“Glee” Episode 215 Recap: “Everybody’s Got a Random!”

“But what about those of us who choose to remain
celibate?” Rachel says, making
touchy-feely with Quinn, who is sitting next to her and swats her away in
annoyance. I am annoyed that they both look like little old ladies here.
Apparently celibacy erodes one’s fashion sense.

“Although I think you’re naïve and possibly frigid, I
do admire your choice,” Holly tells them, only to be cut off by Will who
suggests it’s time for the song.

Holly agrees, and says that all sexual encounters begin with
a touch. And then she does a leather-clad rendition of Joan Jett‘s “Do You Wanna Touch Me There?” with back-up
dancers/hair-tossers Santana and Brittany.

My review is mixed. Santana and Brittany are unbelievably
hot. If you look under the word “cleavage” in the dictionary, you’ll
find Santana’s picture there, and Brittany,
as usual, dances so well it makes everyone else look awkward and stiff –
especially when she’s crouching like a tiger on top of the piano, swinging her
hair around.

But however much I like the character of Holly Holliday and
however much good she ultimately does everyone in this episode, Paltrow just
doesn’t have the vocal chops to carry off this song – listen to this clip of the original
music video
if you don’t believe me.
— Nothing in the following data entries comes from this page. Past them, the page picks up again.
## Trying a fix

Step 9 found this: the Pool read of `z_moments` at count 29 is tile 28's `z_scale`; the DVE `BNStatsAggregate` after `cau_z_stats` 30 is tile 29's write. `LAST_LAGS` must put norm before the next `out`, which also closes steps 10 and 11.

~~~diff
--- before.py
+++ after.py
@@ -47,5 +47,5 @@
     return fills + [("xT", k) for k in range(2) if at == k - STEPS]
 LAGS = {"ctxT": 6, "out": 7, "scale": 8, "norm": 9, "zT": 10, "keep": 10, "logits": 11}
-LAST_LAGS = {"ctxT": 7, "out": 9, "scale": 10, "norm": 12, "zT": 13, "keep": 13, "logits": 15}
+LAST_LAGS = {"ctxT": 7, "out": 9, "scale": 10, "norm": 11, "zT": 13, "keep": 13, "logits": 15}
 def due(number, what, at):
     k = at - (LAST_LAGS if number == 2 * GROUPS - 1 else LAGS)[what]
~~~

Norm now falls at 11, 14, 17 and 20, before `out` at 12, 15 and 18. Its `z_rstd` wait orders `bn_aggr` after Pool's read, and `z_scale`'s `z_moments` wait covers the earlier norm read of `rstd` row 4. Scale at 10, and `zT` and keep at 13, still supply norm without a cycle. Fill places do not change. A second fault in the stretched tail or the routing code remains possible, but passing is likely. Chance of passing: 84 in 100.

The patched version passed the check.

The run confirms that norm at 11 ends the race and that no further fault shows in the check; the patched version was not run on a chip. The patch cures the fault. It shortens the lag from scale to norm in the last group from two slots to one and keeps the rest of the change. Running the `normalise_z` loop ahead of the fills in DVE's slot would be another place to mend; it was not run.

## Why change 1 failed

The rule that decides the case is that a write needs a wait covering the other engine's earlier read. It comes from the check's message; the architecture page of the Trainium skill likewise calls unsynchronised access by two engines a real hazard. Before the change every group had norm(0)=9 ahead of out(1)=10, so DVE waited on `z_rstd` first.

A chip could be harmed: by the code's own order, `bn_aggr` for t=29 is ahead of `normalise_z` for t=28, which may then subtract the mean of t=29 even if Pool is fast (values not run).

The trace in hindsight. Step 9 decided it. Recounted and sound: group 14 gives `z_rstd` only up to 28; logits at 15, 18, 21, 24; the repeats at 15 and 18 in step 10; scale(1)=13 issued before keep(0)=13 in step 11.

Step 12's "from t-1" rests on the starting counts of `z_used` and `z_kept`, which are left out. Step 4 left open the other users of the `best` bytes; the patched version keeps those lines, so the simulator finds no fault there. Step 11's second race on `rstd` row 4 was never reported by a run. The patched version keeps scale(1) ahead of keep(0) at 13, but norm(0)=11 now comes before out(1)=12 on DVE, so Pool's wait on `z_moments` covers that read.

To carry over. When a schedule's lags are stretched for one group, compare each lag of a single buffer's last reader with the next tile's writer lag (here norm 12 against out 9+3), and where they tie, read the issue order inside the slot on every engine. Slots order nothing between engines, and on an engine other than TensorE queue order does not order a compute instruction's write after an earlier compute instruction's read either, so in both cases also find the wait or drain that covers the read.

And Brittany and Santana are pretty
much wasted, because the camera is almost always on Paltrow, who doesn’t really
do anything all that extraordinary, dance-wise, in this scene.
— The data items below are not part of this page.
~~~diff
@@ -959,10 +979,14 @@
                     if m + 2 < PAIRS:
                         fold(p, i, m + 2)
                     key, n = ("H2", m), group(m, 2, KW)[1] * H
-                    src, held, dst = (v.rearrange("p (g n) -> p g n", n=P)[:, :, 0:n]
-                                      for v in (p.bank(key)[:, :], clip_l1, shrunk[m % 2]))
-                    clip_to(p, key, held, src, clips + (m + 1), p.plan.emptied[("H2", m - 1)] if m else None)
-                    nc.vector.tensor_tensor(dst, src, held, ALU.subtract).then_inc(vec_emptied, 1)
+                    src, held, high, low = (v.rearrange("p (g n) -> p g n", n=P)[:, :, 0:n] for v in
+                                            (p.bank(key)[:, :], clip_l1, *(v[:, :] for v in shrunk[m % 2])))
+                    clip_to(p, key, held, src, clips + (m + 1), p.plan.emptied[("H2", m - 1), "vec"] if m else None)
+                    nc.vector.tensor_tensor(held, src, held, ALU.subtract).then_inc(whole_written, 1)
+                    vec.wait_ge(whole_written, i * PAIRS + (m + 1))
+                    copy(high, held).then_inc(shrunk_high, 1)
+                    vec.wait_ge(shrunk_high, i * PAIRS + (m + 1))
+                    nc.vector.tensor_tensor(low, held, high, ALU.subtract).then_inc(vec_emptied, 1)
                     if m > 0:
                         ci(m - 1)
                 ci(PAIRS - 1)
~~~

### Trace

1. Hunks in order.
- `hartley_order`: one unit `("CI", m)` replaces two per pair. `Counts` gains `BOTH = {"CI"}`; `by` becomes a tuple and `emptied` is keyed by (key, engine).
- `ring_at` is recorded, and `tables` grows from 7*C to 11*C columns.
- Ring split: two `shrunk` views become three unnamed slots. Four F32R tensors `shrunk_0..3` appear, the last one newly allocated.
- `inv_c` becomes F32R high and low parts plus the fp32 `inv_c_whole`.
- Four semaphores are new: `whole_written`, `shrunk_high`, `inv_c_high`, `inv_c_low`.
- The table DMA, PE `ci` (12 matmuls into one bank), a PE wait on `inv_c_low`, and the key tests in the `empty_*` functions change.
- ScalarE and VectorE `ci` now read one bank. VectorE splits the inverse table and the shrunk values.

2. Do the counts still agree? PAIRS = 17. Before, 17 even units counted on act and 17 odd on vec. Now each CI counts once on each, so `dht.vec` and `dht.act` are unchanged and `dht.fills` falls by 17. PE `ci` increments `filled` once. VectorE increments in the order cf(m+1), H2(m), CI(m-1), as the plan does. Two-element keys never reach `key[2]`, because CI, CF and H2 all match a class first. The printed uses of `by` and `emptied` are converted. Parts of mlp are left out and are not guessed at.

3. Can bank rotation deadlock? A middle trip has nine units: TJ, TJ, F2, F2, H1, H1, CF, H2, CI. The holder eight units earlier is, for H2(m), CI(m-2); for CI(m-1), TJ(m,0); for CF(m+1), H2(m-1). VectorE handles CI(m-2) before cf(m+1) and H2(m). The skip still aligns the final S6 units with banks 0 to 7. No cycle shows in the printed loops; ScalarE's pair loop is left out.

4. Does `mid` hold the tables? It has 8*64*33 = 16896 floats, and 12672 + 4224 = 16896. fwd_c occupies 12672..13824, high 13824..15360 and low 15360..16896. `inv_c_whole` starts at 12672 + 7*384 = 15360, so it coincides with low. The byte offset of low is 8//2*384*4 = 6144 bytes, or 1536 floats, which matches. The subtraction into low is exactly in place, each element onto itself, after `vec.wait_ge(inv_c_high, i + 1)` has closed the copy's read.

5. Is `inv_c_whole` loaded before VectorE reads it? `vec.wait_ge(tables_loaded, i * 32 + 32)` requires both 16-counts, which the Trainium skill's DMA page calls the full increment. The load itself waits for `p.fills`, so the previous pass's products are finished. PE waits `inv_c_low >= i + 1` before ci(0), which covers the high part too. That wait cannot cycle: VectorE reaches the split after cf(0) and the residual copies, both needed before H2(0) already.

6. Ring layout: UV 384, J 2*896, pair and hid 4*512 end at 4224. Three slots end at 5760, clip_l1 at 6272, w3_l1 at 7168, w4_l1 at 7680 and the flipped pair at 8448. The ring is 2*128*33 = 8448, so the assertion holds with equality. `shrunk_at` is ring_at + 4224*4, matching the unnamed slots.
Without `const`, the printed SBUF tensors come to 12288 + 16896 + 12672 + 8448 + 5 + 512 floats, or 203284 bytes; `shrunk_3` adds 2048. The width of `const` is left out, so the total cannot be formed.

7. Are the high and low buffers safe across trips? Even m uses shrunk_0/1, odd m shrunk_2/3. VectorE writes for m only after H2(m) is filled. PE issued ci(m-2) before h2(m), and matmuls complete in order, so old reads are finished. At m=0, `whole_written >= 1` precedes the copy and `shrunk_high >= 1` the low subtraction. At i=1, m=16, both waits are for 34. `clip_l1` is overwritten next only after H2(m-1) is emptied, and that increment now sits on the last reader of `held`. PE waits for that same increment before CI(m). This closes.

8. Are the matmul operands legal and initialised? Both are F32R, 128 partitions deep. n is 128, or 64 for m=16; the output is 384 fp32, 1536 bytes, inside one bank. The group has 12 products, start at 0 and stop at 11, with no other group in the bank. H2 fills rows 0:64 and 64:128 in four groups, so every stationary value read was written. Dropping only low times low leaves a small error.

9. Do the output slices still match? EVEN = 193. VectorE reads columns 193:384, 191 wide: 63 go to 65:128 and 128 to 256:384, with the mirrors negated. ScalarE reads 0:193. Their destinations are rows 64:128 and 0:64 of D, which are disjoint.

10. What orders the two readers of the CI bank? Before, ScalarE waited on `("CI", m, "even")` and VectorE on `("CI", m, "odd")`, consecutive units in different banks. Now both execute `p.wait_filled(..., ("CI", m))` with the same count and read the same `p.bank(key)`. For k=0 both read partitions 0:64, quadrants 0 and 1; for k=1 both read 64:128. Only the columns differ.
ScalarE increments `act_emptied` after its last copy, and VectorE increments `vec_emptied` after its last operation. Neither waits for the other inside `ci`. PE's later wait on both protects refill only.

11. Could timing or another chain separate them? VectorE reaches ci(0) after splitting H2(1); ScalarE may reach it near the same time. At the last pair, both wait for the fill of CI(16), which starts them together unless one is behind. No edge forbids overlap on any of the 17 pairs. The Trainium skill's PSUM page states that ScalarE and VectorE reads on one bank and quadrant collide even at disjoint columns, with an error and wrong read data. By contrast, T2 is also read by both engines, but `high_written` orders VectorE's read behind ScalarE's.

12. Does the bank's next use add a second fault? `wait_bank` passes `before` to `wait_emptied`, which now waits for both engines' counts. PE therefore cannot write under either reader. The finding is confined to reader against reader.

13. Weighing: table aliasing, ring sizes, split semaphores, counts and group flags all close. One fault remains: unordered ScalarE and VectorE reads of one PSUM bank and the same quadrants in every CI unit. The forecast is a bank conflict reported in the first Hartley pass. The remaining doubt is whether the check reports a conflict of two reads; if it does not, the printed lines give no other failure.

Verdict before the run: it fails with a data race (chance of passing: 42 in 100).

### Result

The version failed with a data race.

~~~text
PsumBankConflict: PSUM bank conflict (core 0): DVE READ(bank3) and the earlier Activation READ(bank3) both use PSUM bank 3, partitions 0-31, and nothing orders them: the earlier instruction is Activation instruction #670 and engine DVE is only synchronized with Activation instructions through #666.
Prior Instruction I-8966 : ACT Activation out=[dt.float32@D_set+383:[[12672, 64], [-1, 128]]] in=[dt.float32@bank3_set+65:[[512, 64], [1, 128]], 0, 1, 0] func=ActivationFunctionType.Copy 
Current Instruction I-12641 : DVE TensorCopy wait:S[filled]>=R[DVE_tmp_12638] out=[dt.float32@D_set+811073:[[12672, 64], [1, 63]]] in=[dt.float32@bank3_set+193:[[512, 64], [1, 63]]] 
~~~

While the whole Glee Club is standing around breathing hard
from all that dancing and cleavage flashing, Holly says, “Remember, whenever
you have sex with someone, you’re having sex with everyone they’ve ever had sex
with. And everybody’s got a random!”

looks deeply concerned.

In the next scene, we’re at Blaine and Kurt’s coffeehouse,
which I just notice is called “The Lima Bean.” Did we know that?
Genius, Glee writers. Our boys are
standing in line in their little uniform jackets, colorful scarves tossed
artfully around their necks. /sogay

“Don’t you think it’s time for the Warblers to do a Joan Armatrading medley?” Kurt
asks Blaine.

“I’m not so sure they’ll know who that is,” Blaine says, just as a
voice cuts in from behind them in line.

“Well,” says Sue,
“If it isn’t my sweet, sweet Porcelain.”

“Coach Sylvester,” Kurt says, his voice dripping
with suspicion and absolutely no surprise. “What are you doing here?”
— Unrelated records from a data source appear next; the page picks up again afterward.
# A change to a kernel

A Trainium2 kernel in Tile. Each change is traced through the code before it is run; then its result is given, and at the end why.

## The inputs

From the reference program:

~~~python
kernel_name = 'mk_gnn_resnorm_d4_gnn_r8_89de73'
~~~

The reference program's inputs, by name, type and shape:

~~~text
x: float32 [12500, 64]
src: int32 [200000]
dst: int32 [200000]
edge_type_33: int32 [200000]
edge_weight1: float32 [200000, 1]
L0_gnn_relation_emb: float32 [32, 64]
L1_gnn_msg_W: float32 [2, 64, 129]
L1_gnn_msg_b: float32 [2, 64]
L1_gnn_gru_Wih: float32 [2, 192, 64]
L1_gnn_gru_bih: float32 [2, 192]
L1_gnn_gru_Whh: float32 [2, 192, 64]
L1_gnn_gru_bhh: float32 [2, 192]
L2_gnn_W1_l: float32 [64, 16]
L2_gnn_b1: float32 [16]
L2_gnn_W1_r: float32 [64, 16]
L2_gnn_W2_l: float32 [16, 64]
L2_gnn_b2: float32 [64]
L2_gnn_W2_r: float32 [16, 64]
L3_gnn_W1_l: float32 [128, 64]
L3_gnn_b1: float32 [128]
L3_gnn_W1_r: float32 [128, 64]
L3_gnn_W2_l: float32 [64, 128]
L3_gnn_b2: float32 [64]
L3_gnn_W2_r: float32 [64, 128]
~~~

“Just pickin’ up some coffee,” she says. “I
like my enemas piping hot.” Then she pulls off her sunglasses. “I
heard this was a Dalton
Academy hangout, and I
come in the spirit of fellowship. As you no doubt have heard, I’ve taken over
for the coach of Aural Intensity.”

“We heard you pushed him down the stairs,” Kurt

“You can’t prove that,” Sue answers.

Kurt turns to Blaine.
“This is just sort of how she talks.”

Sue starts dumping sweetener and flavoring into her coffee,
while Kurt and Blaine watch, an array of horrified expressions chasing across
their faces. Someday I’m going to watch this show with the sound off, just to
get the full impact of all the awesome face acting that goes on.

Her message to the Warblers is that New Directions is sexing
up their act – we see a flashback to a track-suited Sue standing in front of
Will’s white board, the word “Sexy” still written on it – and that
she suspects the judges at Regionals will be giving extra points for sexiness.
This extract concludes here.